### Task objective
Those lines of the records that contain "instead" are to be located and copied.

(Data for review begins)

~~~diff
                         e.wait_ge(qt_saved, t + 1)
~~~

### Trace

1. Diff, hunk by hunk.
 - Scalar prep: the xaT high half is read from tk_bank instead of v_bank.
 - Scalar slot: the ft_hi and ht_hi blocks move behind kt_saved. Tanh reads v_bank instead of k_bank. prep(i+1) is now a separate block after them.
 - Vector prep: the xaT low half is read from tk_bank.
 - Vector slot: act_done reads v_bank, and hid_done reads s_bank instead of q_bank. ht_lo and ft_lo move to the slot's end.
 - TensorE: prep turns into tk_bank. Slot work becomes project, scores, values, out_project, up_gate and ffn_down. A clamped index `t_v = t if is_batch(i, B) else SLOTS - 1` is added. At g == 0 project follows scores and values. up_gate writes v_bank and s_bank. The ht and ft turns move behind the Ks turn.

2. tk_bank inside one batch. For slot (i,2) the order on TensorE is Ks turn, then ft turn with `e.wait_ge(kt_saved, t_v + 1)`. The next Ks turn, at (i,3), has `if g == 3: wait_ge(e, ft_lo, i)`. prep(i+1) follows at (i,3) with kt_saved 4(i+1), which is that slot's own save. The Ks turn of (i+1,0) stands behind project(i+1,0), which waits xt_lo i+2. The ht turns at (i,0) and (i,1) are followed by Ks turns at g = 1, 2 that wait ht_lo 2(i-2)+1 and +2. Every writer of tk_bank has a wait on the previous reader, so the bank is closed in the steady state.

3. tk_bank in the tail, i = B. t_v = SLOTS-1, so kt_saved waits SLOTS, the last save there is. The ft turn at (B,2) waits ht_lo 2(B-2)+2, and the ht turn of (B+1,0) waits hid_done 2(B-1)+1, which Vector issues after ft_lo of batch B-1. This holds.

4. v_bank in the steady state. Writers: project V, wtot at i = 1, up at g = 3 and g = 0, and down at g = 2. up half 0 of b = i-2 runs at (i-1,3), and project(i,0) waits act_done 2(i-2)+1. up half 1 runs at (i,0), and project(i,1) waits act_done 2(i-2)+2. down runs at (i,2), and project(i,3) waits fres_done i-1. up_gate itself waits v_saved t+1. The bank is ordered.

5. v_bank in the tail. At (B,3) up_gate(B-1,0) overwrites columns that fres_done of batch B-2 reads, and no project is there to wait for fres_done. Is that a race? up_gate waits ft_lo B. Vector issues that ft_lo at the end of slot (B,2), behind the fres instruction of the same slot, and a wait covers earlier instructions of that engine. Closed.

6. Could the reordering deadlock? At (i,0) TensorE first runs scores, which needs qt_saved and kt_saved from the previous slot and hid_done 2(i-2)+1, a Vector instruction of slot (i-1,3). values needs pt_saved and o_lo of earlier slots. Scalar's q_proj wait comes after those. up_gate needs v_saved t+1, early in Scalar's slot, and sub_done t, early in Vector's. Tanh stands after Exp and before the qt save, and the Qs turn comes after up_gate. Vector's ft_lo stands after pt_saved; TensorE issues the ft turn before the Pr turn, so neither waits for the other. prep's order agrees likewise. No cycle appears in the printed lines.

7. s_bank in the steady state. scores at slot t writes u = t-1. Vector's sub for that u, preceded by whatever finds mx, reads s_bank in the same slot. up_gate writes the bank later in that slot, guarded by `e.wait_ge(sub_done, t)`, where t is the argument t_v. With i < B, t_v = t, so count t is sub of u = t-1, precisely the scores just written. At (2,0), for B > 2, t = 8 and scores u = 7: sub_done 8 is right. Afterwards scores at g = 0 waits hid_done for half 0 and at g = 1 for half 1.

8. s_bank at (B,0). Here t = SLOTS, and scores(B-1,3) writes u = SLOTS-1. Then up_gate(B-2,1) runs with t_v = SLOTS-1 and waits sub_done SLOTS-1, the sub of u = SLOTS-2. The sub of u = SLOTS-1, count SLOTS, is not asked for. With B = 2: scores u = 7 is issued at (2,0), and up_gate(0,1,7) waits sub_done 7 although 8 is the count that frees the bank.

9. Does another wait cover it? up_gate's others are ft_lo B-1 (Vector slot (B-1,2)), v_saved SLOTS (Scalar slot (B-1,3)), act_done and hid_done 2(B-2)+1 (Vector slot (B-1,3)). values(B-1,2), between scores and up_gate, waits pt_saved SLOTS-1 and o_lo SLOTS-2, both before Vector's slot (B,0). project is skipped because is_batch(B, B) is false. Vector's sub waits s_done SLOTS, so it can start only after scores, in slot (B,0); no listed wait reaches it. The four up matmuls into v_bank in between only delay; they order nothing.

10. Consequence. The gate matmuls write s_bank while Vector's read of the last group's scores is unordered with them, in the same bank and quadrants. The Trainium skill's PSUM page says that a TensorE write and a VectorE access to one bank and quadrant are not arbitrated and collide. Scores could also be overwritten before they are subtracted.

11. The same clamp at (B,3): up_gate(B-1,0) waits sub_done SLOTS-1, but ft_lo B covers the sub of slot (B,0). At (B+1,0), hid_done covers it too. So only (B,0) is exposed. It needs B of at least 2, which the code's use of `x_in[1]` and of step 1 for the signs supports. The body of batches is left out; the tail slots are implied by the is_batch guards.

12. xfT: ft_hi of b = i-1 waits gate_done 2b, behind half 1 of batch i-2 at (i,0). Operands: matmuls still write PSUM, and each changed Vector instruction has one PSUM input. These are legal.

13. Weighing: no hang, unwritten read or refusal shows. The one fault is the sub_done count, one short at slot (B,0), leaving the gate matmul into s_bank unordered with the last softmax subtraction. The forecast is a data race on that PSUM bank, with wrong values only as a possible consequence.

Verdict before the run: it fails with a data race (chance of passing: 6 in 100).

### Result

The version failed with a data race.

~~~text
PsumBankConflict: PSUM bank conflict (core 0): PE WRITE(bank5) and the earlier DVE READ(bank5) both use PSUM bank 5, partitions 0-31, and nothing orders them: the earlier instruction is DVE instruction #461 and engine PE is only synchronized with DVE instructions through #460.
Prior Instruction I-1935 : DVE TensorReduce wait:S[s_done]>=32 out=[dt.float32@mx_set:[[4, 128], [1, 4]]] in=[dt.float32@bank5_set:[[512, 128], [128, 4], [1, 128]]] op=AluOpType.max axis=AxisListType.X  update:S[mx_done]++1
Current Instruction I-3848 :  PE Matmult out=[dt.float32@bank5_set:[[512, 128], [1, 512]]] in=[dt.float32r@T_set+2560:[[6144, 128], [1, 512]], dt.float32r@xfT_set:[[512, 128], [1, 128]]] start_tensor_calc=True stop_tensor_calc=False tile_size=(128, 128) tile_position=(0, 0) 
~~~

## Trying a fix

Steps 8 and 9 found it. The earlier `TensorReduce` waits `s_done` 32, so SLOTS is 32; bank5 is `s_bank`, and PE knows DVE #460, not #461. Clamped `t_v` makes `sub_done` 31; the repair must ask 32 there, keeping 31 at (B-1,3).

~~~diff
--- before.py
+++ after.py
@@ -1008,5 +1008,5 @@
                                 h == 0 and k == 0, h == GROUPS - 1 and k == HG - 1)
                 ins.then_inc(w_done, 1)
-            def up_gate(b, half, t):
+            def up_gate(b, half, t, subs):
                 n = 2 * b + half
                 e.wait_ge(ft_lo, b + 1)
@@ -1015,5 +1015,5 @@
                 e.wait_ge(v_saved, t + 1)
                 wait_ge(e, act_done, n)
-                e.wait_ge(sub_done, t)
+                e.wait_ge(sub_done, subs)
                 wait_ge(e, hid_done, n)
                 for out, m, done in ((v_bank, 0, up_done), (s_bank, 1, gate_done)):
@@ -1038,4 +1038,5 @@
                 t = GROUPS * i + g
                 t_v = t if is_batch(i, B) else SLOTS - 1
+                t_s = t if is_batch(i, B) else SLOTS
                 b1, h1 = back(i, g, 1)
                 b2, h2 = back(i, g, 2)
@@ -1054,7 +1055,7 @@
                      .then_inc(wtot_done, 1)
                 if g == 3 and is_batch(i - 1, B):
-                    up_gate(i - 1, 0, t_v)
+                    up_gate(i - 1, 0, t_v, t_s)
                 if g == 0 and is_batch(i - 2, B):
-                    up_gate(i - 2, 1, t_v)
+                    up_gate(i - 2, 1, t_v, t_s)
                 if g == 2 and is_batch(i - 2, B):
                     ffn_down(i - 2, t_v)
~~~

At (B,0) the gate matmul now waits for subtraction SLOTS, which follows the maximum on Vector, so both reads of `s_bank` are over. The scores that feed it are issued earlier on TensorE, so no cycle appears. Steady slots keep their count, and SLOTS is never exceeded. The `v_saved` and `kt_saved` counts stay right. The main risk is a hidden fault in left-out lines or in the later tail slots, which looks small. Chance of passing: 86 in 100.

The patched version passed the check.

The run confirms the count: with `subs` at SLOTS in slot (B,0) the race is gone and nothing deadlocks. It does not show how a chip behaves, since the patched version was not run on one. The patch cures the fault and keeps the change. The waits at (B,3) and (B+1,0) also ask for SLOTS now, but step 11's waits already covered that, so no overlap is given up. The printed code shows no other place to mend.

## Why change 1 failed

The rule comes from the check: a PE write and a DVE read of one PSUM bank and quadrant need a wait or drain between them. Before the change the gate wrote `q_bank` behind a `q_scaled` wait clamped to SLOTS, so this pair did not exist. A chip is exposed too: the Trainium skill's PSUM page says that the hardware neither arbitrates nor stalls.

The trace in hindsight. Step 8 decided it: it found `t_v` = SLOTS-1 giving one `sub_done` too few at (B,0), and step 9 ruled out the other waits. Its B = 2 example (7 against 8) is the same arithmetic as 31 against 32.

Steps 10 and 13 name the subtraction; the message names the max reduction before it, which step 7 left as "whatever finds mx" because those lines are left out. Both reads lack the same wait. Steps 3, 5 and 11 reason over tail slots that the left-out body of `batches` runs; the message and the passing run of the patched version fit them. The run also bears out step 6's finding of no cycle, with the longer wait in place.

(Data for review ends)

### Exercise result
 - Scalar prep: the xaT high half is read from tk_bank instead of v_bank.
 - Scalar slot: the ft_hi and ht_hi blocks move behind kt_saved. Tanh reads v_bank instead of k_bank. prep(i+1) is now a separate block after them.
 - Vector slot: act_done reads v_bank, and hid_done reads s_bank instead of q_bank. ht_lo and ft_lo move to the slot's end.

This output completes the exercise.